O Cássio não precisou insistir muito.

Quando ele colocou a mão nas minhas costas e disse baixinho que era hora de ir, que eu tinha feito o que precisava fazer e que a Serena não precisava de mais emoção por hoje, eu deixei. Não porque estava fraca, mas porque ele estava certo, e eu sabia disso.

"Você precisa descansar, amor." olhei para ele, que estava mais cansado do que eu por passar a madrugada toda trabalhando.

"Você também."

Saímos da delegacia com aquele silêncio de quem carrega coisa demais para colocar em palavra ainda. O sol lá fora parecia fora de lugar, brilhante demais para um dia assim, e eu fiquei olhando para a rua pelo vidro do carro sem realmente ver nada.

Passei a mão sobre minha barriga, pensando que eu precisava cuidar da minha pequena, que ela era um presente do Pedro para mim, como dizia Aelyn.

Que ele tinha mandado uma irmãzinha, porque sabia que nossa família precisava. E a partir de agora eu iria seguir minha vida, uma vez que os loucos tinham sido presos.

A casa estava quieta quando chegamos, mas de um jeito diferente do normal, aquele silêncio tenso de quem está contendo alguma coisa. Entrei primeiro, e foi quando ouvi.

A voz da minha mãe.

Baixa, entrecortada, vinda da sala.

Entrei e os vi, a Laís de um lado, o André do outro, os dois com as mãos na Vânia que estava sentada no sofá com aquele choro contido de quem tentou segurar e não conseguiu mais.

Ela me viu antes que eu dissesse qualquer coisa.

Se levantou de um movimento só e veio até mim, e quando os braços dela me envolveram, eu senti tudo que estava represado desde a delegacia subir de uma vez.

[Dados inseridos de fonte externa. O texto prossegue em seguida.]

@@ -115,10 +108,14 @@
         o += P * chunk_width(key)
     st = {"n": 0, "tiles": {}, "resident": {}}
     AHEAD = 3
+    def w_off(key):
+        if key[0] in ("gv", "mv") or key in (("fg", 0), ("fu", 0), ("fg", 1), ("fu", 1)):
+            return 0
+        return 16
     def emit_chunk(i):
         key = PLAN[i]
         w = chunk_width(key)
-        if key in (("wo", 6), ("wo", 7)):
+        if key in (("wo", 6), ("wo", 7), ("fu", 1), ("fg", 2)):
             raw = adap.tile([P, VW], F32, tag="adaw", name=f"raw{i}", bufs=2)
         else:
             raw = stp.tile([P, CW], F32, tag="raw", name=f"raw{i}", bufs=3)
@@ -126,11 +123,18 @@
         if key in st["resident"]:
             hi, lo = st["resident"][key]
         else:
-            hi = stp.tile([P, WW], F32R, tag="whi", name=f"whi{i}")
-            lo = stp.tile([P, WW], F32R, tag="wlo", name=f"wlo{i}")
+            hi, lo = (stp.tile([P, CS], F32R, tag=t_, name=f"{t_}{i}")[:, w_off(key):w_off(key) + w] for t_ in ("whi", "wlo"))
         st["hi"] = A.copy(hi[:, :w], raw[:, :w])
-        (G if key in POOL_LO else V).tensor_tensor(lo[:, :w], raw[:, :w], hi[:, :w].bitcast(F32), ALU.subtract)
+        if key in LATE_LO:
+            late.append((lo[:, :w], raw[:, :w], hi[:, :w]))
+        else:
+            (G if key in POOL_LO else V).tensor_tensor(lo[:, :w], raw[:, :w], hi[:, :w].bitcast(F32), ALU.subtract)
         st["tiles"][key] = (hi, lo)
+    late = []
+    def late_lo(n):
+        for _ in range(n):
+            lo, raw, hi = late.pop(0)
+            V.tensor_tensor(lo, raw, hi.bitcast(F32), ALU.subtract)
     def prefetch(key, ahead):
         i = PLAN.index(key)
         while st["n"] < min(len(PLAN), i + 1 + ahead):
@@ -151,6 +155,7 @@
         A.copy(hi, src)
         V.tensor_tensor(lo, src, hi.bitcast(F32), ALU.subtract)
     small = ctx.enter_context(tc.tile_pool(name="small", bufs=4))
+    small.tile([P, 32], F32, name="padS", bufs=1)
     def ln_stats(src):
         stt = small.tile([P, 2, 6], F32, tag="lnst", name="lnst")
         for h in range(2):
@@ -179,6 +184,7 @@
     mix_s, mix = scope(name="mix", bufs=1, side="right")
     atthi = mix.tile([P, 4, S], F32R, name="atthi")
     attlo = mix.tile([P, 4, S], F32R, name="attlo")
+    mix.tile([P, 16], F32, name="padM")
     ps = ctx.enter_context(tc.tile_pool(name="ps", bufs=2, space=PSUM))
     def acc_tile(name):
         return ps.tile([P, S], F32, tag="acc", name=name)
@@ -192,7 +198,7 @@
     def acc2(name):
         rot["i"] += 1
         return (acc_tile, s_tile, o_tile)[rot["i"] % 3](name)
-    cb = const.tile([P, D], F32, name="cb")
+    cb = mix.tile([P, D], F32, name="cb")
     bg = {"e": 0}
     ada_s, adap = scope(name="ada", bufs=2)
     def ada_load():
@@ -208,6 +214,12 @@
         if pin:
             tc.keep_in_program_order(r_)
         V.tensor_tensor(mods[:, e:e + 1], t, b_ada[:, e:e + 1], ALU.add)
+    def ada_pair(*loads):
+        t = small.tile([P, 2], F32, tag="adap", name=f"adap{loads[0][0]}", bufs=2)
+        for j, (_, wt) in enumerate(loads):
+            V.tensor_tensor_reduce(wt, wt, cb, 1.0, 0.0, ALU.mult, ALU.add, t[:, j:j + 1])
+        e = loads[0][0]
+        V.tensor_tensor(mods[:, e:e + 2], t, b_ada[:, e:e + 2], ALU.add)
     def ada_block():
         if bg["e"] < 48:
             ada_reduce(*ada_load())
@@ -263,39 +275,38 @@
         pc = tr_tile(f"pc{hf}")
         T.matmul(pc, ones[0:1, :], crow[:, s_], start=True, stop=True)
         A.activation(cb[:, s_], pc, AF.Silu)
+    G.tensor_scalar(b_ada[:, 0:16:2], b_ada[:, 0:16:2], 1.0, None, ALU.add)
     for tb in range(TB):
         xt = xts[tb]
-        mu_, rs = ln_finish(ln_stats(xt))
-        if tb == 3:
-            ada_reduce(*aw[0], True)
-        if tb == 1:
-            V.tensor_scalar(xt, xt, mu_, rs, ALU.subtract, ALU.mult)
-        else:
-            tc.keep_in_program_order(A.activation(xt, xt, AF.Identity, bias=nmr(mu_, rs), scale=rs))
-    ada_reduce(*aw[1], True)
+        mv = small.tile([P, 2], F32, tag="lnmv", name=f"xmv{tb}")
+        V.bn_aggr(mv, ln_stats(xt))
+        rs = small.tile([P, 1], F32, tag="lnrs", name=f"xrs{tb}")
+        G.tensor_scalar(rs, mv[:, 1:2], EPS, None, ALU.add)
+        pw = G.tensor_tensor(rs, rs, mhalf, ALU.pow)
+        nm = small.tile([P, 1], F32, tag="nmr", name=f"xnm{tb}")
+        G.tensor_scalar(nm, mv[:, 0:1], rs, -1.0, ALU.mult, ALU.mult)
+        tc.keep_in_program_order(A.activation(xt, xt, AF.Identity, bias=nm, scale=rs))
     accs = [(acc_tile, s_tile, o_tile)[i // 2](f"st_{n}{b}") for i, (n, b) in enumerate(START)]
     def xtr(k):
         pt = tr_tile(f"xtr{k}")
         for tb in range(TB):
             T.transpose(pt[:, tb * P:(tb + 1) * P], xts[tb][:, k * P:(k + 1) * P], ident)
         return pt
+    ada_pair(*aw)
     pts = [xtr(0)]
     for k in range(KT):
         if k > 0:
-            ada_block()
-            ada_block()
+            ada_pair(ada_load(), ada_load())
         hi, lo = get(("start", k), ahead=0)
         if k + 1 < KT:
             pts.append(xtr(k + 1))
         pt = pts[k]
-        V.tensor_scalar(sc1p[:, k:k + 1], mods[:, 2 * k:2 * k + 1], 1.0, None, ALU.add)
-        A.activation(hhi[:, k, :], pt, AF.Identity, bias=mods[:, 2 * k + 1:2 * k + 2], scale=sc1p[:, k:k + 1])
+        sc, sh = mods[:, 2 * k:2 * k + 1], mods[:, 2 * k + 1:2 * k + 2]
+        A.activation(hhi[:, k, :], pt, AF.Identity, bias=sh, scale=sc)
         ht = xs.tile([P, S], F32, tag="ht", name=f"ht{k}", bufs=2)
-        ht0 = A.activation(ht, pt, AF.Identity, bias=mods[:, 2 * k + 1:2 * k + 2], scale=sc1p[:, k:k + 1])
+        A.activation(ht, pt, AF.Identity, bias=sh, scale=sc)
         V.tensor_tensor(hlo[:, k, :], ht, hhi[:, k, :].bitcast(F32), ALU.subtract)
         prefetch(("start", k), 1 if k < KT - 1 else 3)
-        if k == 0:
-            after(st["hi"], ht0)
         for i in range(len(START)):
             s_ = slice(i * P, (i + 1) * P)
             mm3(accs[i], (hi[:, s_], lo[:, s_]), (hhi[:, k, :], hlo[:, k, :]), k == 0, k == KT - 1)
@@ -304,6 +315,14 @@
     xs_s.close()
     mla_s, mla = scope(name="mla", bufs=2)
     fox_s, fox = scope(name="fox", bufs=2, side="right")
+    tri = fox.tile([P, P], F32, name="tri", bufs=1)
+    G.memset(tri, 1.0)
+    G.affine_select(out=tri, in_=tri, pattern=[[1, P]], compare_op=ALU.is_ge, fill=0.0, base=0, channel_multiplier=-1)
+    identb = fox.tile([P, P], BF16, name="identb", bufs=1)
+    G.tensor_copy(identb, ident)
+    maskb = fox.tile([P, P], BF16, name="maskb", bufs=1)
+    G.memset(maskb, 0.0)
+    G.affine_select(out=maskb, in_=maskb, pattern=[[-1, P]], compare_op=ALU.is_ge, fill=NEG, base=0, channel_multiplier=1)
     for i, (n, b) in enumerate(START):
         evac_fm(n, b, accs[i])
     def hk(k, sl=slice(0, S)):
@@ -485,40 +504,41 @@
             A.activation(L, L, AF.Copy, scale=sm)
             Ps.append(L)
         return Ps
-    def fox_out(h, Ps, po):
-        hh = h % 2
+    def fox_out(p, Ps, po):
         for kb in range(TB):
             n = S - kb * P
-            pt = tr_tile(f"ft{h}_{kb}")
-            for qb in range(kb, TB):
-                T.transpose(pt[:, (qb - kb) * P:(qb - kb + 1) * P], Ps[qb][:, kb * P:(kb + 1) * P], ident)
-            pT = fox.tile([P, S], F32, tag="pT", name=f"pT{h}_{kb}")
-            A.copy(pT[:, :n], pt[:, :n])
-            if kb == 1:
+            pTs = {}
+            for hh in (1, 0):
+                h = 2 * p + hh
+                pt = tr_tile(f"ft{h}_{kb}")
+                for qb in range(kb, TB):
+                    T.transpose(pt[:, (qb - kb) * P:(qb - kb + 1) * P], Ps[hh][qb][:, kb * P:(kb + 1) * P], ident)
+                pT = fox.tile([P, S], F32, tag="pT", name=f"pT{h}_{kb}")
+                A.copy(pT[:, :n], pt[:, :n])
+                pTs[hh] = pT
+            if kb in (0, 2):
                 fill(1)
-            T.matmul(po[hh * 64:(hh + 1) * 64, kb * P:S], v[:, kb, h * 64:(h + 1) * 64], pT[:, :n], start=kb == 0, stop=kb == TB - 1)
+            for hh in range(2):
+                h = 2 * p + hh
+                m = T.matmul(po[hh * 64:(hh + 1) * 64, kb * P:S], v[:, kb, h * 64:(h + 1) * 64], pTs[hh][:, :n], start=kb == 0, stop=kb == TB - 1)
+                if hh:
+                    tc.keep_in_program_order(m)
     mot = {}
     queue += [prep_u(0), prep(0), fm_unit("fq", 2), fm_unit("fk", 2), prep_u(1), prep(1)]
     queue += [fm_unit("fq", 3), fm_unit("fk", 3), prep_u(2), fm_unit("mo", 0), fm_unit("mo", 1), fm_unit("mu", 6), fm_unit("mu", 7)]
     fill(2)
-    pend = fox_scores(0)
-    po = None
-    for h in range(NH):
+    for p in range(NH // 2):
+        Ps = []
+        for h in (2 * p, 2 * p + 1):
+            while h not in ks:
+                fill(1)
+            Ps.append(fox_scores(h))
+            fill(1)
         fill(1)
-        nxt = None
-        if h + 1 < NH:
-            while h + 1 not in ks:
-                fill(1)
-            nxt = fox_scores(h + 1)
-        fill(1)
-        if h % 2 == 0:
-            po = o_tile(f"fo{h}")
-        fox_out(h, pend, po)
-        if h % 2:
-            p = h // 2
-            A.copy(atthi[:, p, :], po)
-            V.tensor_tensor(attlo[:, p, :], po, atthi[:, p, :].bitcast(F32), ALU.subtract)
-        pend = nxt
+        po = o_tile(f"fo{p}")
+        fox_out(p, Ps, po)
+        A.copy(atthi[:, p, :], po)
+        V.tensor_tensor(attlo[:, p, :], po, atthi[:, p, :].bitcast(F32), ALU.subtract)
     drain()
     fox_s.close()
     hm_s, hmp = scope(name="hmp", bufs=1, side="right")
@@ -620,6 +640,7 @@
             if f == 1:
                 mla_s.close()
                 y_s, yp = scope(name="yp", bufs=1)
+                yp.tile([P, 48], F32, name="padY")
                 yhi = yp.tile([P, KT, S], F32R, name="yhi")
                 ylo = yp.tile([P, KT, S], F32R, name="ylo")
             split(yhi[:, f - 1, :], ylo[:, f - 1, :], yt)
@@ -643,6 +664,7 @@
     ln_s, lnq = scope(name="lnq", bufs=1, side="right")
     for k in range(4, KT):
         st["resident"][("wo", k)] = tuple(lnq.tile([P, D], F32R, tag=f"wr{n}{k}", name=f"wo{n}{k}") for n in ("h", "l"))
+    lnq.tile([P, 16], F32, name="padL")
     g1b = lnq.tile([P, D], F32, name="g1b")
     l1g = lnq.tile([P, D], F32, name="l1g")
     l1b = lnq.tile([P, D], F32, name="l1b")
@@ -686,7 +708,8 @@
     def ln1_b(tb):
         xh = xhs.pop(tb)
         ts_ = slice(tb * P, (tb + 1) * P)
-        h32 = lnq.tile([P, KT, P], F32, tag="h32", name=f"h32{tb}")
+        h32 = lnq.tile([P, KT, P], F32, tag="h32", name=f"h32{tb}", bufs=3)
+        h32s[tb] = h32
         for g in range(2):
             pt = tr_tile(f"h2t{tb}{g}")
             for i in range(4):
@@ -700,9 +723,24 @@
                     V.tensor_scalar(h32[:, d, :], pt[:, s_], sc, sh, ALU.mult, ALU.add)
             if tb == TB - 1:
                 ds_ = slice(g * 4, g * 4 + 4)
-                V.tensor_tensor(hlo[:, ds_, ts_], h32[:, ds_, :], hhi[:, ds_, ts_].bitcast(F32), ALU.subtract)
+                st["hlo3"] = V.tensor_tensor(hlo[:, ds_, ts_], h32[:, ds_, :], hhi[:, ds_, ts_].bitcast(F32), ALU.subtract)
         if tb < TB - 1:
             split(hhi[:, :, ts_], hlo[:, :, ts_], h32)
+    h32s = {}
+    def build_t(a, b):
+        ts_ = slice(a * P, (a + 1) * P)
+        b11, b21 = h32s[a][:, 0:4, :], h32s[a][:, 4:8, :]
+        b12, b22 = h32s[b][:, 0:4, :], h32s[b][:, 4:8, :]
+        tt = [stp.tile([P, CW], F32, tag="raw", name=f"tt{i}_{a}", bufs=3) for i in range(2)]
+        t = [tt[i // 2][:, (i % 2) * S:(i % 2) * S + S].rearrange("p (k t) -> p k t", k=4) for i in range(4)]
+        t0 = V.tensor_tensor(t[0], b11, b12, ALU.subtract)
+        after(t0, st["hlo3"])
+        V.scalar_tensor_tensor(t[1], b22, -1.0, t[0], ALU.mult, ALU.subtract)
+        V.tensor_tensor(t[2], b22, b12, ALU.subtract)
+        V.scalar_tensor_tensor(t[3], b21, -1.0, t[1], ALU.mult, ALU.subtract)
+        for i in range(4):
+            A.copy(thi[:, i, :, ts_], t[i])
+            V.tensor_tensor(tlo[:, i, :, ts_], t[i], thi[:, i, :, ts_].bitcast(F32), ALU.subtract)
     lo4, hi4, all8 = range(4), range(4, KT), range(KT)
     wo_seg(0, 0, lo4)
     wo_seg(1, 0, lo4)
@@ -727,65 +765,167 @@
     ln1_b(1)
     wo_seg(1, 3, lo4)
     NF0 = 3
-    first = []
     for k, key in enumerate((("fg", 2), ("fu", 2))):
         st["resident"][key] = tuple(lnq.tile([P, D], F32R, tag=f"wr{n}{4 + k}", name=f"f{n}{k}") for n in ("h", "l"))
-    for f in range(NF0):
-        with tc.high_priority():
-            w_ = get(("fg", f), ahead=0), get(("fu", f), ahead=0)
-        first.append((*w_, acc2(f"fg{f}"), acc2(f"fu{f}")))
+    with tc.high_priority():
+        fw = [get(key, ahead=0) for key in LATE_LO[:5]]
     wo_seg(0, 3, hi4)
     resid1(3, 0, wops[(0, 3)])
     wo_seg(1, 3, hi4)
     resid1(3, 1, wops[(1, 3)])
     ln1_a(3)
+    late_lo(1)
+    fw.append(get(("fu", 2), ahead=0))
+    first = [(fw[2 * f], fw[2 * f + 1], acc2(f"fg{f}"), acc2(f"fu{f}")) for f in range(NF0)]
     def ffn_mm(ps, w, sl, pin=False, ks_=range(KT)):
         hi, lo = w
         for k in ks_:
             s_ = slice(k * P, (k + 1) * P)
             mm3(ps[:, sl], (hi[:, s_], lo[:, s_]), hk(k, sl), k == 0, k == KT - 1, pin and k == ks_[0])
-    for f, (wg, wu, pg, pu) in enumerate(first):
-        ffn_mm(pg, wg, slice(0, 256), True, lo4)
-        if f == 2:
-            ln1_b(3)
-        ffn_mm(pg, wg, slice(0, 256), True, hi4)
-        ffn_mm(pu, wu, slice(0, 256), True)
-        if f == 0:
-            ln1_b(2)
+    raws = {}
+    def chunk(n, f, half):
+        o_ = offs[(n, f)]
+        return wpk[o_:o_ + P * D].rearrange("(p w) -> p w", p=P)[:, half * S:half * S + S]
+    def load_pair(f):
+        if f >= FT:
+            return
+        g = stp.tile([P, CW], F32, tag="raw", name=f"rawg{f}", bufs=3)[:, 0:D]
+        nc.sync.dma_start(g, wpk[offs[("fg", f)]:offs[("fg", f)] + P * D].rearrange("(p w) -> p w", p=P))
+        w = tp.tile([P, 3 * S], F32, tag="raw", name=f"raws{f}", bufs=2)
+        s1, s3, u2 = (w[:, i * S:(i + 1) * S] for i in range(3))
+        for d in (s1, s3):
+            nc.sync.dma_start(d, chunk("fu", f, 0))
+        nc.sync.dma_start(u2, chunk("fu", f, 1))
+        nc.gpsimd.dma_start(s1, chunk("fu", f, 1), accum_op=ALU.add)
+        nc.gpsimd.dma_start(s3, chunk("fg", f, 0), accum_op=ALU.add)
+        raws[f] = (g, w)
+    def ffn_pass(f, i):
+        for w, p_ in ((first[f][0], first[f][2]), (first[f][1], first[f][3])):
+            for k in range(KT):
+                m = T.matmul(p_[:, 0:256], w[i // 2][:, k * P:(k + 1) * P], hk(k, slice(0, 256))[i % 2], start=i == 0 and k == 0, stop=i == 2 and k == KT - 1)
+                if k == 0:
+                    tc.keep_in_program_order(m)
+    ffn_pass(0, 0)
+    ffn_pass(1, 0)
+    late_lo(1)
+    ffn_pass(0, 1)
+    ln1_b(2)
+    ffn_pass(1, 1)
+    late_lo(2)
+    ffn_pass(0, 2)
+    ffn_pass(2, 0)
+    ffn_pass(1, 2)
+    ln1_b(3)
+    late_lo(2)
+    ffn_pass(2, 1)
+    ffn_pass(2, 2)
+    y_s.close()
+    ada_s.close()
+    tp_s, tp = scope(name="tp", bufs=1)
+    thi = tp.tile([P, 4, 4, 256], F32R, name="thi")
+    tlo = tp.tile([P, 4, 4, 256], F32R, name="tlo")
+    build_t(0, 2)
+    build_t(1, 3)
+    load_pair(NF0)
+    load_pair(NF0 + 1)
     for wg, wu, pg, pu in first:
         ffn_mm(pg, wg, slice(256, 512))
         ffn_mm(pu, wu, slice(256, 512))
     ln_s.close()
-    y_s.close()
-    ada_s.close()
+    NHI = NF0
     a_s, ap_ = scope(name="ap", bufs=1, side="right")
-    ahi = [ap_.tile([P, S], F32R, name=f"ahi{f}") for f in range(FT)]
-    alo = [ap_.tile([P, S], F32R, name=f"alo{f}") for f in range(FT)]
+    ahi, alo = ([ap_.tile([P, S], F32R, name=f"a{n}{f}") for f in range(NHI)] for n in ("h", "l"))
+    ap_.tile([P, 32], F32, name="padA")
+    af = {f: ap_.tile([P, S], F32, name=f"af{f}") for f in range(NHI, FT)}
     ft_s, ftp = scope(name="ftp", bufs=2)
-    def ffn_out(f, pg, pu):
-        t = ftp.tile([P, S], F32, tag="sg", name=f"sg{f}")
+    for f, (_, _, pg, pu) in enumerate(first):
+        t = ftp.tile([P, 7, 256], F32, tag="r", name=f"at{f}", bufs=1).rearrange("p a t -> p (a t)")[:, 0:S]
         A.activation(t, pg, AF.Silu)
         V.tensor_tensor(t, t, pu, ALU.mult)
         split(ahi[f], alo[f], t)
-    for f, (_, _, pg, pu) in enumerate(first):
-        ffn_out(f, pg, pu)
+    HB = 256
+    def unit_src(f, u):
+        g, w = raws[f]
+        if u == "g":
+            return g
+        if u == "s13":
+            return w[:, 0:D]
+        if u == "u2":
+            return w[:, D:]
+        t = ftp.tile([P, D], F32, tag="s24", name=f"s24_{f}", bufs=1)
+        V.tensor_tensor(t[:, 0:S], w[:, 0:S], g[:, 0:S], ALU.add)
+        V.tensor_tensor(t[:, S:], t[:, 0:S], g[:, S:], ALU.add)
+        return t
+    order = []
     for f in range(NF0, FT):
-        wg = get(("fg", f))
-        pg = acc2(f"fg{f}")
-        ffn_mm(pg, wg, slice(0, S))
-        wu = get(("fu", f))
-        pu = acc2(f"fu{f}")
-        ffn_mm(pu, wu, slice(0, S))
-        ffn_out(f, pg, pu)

"Eu disse." A voz dela saiu embargada, quente perto do meu ouvido. "Eu disse que aquela mulher era um demônio. Nunca confiei nela, nunca, desde o primeiro dia que a vi. Desde criança tinha algo diferente nela."

Eu me agarrei nela.

E chorei.

Chorei de um jeito que não tinha conseguido na delegacia, que não tinha conseguido no carro, aquele choro que não tem contenção e não pede licença. A Laís veio perto, e o André, e em algum momento éramos todos nós no meio da sala segurando uns aos outros enquanto a casa absorvia tudo aquilo.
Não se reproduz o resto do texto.